La structuration de la langue italienne commence au début du XIVe siècle avec les travaux de Dante Alighieri, Francesco Pétrarque et Giovanni Boccace, écrits en toscan, langue parlée en Florence, dans laquelle on retrouve des mots siciliens et latins. L’œuvre littéraire figure de proue de cette langue est La divine comédie, un poème écrit par Dante Alighieri, composé de 14 233 vers, regroupés en tercets (strophes de trois vers).

Cette œuvre importante est finalement divisée et distribuée en trois cantiques : l’enfer, le purgatoire et le ciel. Chacun des cantiques contient 33 chants.

À la suite de la publication de ce poème, plusieurs courants littéraires se développent dans les territoires de la péninsule italienne, en essayant de suivre des règles grammaticales qui pourraient guider un vocabulaire commun. Dans les années 1830, Manzoni travaille avec le Resurgimento pour mettre au point la langue italienne nationale, qui sera instaurée dans l’Italie unifiée, en 1861.

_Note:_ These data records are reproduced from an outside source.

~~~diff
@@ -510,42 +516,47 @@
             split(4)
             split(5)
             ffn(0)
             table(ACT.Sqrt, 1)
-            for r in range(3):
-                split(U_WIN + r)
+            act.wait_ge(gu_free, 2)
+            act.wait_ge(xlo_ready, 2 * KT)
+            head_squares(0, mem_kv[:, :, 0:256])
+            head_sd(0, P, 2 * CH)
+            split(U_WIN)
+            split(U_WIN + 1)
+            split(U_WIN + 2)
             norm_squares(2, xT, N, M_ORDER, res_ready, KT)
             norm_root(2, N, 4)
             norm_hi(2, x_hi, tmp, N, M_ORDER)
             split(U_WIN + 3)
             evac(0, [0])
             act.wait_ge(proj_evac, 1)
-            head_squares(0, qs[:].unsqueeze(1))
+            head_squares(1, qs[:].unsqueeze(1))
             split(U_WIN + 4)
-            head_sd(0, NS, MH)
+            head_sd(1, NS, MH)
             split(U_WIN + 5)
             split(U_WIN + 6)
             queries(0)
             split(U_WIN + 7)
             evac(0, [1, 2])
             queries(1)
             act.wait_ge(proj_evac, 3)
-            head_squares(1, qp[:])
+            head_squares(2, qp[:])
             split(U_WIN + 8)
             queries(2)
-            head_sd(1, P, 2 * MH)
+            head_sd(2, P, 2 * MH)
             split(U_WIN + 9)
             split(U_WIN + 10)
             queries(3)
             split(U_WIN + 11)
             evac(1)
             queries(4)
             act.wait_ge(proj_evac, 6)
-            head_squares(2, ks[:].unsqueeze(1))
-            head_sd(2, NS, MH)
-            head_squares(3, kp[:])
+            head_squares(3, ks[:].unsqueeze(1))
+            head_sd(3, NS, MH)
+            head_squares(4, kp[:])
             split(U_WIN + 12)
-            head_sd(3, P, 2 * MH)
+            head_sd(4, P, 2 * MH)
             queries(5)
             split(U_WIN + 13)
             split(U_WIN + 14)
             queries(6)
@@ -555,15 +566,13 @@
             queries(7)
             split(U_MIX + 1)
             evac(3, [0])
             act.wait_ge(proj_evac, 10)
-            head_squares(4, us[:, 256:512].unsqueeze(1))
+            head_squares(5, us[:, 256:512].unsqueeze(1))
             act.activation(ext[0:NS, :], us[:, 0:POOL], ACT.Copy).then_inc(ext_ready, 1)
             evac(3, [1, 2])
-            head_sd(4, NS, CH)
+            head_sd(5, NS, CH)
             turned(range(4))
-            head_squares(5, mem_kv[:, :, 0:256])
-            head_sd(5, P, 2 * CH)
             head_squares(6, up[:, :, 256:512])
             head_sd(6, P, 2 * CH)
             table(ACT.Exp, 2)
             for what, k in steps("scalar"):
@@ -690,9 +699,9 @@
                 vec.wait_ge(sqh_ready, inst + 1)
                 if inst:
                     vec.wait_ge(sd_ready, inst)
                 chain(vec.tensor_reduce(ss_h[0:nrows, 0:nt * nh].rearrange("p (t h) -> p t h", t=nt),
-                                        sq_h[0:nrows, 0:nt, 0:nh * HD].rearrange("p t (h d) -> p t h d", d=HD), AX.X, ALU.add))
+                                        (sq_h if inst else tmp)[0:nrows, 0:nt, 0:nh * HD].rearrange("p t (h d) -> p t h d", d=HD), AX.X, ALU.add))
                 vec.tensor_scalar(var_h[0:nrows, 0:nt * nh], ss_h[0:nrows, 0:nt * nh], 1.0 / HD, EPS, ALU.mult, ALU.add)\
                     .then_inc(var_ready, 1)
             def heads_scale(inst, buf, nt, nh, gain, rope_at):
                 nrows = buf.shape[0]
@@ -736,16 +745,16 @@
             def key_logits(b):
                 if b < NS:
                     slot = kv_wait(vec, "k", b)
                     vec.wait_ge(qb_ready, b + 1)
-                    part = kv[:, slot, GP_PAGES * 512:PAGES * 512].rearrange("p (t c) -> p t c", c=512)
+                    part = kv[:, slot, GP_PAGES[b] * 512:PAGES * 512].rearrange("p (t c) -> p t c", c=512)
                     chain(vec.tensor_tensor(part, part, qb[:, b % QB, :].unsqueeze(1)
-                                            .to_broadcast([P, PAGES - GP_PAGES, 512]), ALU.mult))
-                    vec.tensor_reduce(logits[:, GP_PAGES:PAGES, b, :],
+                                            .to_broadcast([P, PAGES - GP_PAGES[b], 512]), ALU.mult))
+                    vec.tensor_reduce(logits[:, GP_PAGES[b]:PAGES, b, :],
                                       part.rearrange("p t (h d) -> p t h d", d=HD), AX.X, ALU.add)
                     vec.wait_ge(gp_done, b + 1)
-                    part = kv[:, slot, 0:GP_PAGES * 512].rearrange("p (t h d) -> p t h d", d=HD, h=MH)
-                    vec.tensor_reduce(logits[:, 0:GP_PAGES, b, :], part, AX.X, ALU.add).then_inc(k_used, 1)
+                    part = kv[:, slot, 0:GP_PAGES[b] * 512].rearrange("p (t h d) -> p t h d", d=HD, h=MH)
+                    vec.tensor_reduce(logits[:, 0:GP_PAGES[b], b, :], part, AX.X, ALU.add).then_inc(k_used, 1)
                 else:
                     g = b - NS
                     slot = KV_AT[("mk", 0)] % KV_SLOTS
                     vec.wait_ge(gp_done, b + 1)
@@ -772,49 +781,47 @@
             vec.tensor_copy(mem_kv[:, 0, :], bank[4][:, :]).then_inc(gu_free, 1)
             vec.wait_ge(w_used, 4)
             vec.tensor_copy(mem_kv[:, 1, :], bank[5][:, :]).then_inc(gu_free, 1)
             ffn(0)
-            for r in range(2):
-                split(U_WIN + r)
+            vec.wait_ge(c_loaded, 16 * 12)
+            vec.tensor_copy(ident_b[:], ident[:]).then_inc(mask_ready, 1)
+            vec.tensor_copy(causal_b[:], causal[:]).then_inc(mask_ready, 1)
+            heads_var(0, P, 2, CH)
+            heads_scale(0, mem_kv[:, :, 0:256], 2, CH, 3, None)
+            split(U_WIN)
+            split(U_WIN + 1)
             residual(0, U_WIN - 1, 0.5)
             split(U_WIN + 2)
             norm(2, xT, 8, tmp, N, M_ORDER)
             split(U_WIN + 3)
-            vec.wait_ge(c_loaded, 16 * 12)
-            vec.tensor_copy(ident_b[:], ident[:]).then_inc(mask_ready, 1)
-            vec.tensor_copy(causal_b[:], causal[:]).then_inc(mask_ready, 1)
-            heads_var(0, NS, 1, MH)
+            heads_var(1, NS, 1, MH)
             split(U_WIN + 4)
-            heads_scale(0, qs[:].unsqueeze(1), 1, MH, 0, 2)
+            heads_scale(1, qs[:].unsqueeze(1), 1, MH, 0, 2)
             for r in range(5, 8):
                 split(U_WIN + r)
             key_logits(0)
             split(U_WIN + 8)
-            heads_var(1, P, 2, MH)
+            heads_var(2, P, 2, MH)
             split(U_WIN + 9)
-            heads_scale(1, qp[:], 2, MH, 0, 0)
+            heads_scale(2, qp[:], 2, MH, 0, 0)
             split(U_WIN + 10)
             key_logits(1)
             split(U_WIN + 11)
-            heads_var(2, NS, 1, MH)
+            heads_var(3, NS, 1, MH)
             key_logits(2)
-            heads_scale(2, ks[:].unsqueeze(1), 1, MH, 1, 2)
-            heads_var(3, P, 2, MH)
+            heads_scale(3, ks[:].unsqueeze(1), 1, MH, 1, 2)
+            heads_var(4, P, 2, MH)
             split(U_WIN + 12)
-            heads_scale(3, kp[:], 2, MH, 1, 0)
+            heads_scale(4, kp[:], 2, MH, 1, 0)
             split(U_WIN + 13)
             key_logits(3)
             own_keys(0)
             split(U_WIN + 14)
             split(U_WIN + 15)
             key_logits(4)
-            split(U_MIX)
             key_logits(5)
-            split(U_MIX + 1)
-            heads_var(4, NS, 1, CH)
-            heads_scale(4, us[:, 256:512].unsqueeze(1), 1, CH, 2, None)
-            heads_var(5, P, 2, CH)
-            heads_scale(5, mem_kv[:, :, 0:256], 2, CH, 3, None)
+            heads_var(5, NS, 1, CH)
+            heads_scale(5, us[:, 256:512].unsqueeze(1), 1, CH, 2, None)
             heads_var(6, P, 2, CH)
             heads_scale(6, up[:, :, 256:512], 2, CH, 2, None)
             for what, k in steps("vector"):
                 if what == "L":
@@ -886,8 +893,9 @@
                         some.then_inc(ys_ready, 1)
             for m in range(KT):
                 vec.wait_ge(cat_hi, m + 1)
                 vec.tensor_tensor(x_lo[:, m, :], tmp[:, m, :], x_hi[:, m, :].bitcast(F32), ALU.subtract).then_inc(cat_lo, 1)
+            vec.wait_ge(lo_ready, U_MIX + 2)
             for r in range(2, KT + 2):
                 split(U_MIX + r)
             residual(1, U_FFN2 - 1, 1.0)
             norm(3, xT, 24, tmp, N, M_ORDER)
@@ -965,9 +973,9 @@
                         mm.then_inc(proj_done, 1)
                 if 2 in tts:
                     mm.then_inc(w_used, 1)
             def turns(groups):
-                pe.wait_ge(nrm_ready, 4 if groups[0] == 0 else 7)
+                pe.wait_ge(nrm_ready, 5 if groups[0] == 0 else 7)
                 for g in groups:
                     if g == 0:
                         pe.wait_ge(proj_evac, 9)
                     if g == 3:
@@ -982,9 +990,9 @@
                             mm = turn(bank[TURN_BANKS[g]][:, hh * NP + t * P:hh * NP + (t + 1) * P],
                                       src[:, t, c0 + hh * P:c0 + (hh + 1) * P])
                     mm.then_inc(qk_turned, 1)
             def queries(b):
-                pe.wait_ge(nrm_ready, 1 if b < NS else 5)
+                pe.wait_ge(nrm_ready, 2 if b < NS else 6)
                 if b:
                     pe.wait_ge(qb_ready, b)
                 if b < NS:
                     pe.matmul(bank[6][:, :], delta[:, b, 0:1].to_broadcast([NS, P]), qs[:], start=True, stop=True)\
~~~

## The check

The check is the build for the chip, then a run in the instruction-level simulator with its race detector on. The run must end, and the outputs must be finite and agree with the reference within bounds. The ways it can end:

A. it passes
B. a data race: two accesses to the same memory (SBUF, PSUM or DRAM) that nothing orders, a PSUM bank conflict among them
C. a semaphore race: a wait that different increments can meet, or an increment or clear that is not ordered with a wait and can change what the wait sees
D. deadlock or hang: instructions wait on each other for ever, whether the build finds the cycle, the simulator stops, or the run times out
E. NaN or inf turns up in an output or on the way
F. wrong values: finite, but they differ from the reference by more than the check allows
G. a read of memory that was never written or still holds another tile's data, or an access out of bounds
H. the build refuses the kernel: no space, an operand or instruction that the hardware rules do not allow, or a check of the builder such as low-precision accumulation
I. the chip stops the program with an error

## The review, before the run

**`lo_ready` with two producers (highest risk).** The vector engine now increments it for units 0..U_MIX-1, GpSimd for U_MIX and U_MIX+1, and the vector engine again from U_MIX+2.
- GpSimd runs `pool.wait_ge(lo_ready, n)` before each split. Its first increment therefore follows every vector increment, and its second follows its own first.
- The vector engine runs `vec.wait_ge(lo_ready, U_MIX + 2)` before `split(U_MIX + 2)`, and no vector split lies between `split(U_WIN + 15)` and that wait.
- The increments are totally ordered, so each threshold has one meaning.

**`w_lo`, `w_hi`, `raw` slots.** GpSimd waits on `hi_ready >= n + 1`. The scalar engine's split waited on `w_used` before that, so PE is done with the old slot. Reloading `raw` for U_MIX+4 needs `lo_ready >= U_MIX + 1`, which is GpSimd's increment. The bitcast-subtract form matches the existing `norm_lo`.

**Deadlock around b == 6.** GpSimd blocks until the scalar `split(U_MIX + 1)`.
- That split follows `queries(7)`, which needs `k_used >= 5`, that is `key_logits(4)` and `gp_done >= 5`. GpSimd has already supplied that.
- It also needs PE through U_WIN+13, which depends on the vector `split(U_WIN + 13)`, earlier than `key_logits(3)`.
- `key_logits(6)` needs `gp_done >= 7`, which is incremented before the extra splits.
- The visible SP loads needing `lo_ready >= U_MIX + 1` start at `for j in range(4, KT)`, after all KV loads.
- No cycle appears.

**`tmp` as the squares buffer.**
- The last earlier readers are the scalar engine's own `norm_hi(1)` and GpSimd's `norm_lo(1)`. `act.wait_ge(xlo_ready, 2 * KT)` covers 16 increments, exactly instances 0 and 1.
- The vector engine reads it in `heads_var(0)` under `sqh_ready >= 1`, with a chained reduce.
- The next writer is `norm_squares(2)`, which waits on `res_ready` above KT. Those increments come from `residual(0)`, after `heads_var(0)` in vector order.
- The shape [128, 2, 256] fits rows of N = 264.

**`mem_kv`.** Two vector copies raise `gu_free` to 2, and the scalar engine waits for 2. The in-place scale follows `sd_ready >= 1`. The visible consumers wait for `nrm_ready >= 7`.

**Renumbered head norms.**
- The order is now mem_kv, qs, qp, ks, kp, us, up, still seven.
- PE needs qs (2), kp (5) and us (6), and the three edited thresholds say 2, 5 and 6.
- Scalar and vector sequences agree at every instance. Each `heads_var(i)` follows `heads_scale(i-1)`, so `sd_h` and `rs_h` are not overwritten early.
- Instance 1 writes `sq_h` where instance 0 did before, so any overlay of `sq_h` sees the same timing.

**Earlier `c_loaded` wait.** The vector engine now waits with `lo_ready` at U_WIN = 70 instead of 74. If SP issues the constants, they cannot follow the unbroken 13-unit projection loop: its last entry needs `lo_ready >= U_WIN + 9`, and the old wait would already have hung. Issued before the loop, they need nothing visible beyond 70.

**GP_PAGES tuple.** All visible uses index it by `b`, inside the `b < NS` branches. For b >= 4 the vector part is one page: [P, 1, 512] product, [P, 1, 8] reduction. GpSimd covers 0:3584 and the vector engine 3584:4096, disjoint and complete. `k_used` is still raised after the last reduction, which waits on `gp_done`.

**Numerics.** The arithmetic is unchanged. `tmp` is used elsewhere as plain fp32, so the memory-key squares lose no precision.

C’est dans ce contexte Giuseppe Verdi devient ami et collaborateur de Manzoni et de ses tuteurs en composition musicale – Vincenzo Lavigne et Pietro Massini – et joue dans l’orchestre de l’Association philharmonique de Milan, entre 1832 et 1835. Au cours de cette même période, Giuseppe retourne à Busseto et y occupe le poste de directeur de l’École de musique. En 1836, il marie Margherita, fille de son mécène Antonio Barezzi, et compose plusieurs œuvres religieuses, des chansons pour voix et piano, et termine la composition de sa première pièce d’opéra : Oberto, Conte di San Bonifacio, dont le livret est écrit par Antonio Piazza et Thémistocle Solera.